Friday, May 4, 2012

Lightning as an Astronomical Tool

Hey Space Placers!

Had an incredible lightning storm last night as I was between two lines of severe thunderstorms. At the peak of the storm there was a lightning bolt every few seconds somewhere in the sky. I saw the clouds form, the first flashes and then a continuous lightning storm for about 2 hours. The National Weather Service issued a severe thunderstorm warning for our area here in the Charlottesville, VA area and it was something to see and hear. The lightning that hit our house last Sunday did not originate from such an intense outbreak.

All of this lightning helps to contribute to the study of the origin of the solar system according to new research. The good folks at NASA's Goddard Space Flight Center just published a paper that  discusses how lightning on Earth can be used for astronomical studies:


"Every second lightning flashes some 50 times on Earth. Together these discharges coalesce and get stronger, creating electromagnetic waves circling around Earth, to create a beating pulse between the ground and the lower ionosphere, about 60 miles up in the atmosphere. This electromagnetic signature, known as Schumann Resonance, had only been observed from Earth's surface until, in 2011, scientists discovered they could also detect it using NASA's Vector Electric Field Instrument (VEFI) aboard the U.S. Air Force's Communications/Navigation Outage Forecast System (C/NOFS) satellite."

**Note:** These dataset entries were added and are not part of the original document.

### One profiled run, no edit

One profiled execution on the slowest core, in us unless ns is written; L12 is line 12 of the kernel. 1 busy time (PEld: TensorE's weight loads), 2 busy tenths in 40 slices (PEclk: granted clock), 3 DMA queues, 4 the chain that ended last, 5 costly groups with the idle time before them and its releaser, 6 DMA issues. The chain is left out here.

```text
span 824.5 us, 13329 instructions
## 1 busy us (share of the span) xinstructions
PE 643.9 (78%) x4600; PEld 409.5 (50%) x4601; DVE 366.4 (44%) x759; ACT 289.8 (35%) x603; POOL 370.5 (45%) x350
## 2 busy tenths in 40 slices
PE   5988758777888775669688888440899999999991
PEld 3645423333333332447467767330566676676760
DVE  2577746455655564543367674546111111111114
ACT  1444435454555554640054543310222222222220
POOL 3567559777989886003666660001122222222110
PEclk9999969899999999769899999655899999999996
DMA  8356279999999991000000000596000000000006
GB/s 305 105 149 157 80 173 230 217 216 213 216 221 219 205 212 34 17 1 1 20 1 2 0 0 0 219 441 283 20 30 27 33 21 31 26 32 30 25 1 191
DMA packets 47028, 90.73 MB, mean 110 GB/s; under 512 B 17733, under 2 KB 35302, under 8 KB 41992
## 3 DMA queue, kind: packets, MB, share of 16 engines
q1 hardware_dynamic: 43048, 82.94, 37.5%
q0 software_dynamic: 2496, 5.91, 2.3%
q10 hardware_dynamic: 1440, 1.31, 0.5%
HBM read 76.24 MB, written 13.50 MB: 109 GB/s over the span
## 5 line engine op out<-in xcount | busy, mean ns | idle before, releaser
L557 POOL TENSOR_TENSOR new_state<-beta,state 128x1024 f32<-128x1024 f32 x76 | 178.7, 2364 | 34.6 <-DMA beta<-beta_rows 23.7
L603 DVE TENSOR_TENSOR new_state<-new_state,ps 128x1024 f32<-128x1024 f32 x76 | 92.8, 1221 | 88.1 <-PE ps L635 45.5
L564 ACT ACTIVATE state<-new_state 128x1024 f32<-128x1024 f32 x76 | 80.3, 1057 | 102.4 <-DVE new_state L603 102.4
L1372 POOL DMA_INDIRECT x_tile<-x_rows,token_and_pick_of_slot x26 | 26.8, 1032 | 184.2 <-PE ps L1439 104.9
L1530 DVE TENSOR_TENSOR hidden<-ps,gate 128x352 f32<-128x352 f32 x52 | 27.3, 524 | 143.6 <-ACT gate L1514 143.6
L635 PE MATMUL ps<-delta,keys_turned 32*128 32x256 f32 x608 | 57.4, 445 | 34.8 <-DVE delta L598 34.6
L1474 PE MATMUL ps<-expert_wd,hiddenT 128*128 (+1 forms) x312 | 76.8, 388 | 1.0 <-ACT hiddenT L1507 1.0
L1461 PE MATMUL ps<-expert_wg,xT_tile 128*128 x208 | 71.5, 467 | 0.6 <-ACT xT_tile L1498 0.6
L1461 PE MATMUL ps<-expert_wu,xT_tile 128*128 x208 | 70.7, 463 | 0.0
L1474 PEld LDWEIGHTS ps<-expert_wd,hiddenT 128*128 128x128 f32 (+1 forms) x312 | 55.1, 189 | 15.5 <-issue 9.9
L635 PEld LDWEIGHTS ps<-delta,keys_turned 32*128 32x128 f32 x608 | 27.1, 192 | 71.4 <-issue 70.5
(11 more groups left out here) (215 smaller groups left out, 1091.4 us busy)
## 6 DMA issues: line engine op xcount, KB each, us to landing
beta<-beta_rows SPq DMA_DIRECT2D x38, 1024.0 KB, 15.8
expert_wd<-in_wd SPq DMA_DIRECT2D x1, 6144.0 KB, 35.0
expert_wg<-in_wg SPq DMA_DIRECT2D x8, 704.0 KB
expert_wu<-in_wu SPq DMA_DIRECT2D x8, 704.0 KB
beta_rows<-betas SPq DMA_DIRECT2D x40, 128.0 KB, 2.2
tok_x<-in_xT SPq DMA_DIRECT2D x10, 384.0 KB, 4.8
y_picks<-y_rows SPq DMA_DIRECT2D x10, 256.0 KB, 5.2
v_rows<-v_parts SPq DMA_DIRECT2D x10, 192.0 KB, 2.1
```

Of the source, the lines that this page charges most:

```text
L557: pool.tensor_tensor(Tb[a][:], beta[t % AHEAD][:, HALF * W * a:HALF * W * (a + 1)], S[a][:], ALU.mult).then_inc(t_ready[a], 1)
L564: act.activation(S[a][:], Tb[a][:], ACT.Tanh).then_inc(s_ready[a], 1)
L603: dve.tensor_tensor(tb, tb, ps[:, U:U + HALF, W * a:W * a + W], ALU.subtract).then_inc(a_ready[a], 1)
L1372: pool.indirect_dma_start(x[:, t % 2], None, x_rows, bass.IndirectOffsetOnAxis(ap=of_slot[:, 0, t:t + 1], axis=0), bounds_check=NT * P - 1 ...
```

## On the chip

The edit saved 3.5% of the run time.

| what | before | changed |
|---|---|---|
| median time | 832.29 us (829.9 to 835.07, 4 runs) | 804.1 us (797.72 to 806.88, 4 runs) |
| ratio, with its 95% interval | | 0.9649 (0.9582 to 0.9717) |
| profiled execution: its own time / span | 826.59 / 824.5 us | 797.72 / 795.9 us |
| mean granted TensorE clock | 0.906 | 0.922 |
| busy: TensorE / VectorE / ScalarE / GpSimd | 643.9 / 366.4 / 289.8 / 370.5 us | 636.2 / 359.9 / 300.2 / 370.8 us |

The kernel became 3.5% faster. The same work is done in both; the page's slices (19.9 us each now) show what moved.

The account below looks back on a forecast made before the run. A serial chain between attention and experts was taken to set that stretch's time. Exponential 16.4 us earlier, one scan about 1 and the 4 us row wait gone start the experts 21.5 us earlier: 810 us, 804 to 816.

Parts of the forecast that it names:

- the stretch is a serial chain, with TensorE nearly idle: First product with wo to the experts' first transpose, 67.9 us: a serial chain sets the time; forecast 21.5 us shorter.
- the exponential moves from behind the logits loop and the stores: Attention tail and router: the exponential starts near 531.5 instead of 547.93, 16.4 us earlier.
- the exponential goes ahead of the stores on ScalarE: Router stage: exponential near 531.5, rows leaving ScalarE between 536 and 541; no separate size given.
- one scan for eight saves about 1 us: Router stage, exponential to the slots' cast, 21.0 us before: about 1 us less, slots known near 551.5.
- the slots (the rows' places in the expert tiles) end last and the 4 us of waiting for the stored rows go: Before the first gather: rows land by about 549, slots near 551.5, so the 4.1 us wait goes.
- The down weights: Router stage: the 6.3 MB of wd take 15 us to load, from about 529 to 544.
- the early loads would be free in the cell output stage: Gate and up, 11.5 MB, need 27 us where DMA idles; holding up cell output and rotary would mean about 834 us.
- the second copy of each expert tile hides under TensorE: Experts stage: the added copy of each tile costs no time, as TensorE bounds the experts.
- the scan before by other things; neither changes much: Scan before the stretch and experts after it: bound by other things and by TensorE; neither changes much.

"In a paper published on May 1 in The Astrophysical Journal, researchers describe how this new technique could be used to study other planets in the solar system as well, and even shed light on how the solar system formed."

"The frequency of Schumann Resonance depends not only on the size of the planet but on what kinds of atoms and molecules exist in the atmosphere because they change the electrical conductivity," says Fernando Simoes, the first author on this paper and a space scientist at NASA's Goddard Space Flight Center in Greenbelt, MD. "So we could use this technique remotely, say from about 600 miles above a planet's surface, to look at how much water, methane and ammonia is there."